Некоторые подходы к усовершенствованию моделей
опухолевых 3D и long-term клеточных культур
при исследовании воздействия нанопрепаратов
Мурашко Д.А., Абрамов А.А., Вислобоков А.А., Сапожников А.М.
Институт биоорганической химии им. академиков М.М. Шемякина, Москва, Россия
Приложение «Нанотехнологии в онкологии» к журналу «Онкохирургия» за 2012 год. Том 4, №1
Развивающиеся в последние годы технологии 3D клеточных культур, long-term культур и первичных культур опухолевых клеток являются перспективными in vitro моделями для исследования воздействия нанопрепаратов на опухолевые клетки и ткани. Подобные модели, в сравнении с обычными культурами клеток, более приближенны к реальным условиям in vivo. Так, 3D культуры состоят из большого количества плотно ассоциированных друг с другом клеток, что не только моделирует реальные условия проникновения препаратов в настоящую опухолевую ткань, но и повышает сопротивляемость клеток к токсическим воздействиям препаратов.

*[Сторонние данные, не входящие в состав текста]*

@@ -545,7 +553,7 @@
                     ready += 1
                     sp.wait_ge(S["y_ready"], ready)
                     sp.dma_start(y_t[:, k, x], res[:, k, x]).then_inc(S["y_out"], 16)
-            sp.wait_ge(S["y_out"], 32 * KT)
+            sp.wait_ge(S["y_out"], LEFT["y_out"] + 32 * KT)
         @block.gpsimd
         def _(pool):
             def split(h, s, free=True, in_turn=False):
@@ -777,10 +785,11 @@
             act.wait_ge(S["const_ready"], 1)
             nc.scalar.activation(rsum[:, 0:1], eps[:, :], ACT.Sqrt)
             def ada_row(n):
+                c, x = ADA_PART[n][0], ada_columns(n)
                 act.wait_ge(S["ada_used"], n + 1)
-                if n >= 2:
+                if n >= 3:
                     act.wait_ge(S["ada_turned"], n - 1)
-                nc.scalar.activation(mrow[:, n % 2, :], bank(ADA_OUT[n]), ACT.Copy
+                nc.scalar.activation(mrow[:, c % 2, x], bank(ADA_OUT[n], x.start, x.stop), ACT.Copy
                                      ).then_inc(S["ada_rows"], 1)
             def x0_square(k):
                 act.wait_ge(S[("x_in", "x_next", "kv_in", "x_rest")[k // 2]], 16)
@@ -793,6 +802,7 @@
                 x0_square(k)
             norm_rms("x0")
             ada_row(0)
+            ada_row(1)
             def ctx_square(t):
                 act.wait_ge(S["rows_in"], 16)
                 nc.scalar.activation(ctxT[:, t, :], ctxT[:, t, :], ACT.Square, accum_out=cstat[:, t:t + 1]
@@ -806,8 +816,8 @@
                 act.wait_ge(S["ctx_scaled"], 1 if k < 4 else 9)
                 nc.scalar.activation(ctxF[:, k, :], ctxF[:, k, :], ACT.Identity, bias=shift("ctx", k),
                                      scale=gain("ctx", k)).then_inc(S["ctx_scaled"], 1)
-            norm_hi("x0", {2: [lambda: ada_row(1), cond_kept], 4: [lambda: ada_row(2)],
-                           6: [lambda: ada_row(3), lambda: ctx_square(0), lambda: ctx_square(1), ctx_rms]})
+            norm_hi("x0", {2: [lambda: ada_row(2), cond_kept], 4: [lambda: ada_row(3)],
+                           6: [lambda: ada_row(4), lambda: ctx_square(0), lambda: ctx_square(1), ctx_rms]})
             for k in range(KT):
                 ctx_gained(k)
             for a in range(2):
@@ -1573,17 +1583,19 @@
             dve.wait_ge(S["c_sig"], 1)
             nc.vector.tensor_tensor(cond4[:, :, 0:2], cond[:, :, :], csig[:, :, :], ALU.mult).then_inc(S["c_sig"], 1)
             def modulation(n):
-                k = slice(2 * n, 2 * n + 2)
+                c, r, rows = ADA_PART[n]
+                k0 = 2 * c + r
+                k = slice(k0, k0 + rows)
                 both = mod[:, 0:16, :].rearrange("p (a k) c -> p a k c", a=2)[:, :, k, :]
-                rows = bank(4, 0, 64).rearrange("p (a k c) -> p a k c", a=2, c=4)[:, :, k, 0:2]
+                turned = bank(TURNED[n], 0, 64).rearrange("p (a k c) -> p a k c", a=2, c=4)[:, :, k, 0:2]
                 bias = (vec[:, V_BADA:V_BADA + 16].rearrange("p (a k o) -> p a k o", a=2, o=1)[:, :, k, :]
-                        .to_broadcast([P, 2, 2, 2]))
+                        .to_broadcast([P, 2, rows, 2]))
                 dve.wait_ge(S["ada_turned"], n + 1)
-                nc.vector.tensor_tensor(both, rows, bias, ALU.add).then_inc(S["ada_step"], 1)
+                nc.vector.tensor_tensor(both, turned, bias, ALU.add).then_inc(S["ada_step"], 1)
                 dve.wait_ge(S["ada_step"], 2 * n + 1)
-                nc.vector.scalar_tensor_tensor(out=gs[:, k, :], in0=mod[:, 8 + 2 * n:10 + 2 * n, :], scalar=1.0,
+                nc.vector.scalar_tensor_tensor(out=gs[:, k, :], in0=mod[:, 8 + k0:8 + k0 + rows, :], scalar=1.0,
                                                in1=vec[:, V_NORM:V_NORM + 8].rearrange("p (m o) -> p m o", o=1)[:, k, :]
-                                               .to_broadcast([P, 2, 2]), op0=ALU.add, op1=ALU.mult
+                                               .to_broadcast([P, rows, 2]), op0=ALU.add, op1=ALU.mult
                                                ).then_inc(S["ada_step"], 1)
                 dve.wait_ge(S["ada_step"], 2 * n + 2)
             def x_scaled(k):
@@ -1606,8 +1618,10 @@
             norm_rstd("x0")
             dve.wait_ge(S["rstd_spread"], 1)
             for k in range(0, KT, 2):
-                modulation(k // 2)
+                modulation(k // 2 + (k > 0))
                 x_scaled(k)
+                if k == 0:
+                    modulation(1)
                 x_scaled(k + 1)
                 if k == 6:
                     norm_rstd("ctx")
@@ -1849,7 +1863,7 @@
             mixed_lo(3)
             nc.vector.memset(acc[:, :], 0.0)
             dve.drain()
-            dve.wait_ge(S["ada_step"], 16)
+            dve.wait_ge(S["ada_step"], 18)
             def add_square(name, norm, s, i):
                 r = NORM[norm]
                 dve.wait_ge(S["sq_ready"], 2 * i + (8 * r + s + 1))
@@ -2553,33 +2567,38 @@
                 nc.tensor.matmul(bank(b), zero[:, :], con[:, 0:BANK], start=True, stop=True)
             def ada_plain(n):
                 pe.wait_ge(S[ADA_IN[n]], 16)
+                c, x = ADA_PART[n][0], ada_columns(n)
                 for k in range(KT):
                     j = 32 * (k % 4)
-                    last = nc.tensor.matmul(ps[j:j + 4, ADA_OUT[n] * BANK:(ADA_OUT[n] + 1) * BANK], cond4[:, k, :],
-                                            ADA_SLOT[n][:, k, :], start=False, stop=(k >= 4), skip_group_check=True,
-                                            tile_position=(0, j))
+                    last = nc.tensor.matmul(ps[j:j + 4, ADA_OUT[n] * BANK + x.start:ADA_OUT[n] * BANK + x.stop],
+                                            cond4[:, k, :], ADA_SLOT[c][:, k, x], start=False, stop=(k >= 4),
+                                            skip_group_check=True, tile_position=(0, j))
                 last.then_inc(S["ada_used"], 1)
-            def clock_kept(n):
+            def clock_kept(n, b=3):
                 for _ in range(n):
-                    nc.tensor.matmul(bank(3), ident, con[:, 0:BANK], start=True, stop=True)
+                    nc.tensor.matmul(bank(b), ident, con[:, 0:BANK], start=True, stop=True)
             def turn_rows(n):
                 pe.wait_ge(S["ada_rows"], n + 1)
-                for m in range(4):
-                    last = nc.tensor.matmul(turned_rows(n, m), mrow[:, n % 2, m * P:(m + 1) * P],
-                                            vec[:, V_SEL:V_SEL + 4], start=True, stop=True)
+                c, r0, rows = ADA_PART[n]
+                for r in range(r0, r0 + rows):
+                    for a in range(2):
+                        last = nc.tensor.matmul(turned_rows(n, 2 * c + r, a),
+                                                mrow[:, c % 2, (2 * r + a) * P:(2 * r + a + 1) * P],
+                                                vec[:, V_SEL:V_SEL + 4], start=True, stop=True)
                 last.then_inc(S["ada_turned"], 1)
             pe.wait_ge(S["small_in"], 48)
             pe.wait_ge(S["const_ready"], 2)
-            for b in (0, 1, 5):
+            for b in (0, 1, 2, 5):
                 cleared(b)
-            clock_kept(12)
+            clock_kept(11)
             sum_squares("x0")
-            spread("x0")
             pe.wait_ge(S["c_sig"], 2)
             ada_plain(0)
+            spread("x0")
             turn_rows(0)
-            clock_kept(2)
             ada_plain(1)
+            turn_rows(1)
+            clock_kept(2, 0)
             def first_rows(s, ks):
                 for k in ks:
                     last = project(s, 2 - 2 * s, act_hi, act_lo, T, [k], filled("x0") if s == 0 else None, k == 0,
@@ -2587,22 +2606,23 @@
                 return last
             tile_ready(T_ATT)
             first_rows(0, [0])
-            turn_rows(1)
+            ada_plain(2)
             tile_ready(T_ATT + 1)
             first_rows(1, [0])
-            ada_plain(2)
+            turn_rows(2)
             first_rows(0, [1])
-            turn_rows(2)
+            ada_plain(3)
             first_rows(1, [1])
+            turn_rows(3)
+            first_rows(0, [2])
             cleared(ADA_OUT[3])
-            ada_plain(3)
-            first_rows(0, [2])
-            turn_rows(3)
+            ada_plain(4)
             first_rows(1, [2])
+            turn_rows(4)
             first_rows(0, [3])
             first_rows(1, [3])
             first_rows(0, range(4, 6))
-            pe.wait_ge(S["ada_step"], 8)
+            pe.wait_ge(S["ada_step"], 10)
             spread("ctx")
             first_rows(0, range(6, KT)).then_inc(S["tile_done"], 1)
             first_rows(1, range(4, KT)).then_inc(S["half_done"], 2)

Long-Term и первичные опухолевые культуры, в отличие от обычных клеточных линий, имеют генотип более близкий к родительской опухоли, что оправдывает все сложности работы с такими моделями. Несмотря на обилие уже существующих в настоящее время технологий, приспособление данных клеточных моделей для исследования воздействия новых препаратов и нанолекарственных комплексов оставляет широкое поле для усовершенствований. В частности, одной из проблем при исследовании воздействия препаратов на модели первичной клеточной культуры является значительная морфологическая и генетическая гетерогенность опухолевых клеток и клонов.
В этом случае определение «тотального» генотипа, а именно выделение ДНК из всего препарата лишено всякого смысла из-за невозможности отделить ДНК опухолевой клетки от ДНК нормальных, окружающих её клеток, и разного профиля экспрессии генов в клетках различного происхождения. Здесь нам на помощь приходят стандартные методы, первоначально разработанные для решения задач репродуктивных и молекулярно-генетических технологий.

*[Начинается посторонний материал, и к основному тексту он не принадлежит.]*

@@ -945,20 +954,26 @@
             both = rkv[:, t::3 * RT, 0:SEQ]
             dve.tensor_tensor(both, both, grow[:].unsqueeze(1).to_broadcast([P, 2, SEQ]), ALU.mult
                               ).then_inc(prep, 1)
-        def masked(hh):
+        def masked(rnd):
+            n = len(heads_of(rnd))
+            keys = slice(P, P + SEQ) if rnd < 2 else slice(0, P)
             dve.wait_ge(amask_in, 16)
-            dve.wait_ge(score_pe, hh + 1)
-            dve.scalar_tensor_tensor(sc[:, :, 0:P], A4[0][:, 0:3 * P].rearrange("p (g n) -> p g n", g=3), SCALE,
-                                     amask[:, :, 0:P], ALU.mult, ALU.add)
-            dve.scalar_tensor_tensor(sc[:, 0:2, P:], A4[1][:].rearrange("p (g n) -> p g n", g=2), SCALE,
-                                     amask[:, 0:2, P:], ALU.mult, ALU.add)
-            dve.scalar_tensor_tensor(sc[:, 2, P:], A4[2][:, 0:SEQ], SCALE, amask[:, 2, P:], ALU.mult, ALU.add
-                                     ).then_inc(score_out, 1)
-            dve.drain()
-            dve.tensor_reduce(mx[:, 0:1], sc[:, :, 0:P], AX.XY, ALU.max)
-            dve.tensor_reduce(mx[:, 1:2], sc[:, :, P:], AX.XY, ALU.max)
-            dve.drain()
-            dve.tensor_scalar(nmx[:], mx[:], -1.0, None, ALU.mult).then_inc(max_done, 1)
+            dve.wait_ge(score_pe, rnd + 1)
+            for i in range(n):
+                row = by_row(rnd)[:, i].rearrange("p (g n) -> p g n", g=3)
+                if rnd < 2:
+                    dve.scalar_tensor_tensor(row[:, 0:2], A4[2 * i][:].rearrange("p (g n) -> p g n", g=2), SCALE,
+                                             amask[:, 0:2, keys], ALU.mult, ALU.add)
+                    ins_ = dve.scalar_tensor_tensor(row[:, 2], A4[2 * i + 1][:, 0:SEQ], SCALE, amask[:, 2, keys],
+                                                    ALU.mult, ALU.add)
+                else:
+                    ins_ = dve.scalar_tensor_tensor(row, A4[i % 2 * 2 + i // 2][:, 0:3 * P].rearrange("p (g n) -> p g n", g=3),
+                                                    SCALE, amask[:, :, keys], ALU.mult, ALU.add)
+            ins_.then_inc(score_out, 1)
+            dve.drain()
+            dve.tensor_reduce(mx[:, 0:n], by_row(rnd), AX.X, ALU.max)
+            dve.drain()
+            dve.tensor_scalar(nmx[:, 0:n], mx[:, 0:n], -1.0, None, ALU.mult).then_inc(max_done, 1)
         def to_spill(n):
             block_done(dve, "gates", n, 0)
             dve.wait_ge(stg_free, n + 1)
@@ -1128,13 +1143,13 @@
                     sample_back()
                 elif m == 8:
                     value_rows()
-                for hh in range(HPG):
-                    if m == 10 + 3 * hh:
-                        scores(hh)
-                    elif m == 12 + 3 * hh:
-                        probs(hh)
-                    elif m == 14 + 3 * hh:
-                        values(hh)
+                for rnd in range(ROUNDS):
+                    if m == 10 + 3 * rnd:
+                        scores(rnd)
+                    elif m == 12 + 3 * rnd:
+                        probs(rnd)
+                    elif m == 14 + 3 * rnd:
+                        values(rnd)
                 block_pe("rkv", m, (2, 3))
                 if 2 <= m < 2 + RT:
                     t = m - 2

В частности, для выделения отдельных опухолевых клонов и клеточных ассоциатов из первичных опухолевых культур и тканей в настоящее время используются микроманипуляция, микродиссекция – в вариантах УФ и ИК лазерной или механической диссекции, а для определения генотипа – усовершенствованные методы генетической диагностики. ИК лазерная микродиссекция, с некоторыми усовершенствованиями, с успехом может использоваться для выделения живых клеток и фрагментов тканей для их последующего анализа или культивирования, а также для моделирования глубокого проникновения в ткань препаратов, наночастиц и нанокомплексов при проверке их действия в моделях первичных и 3D опухолевых культур.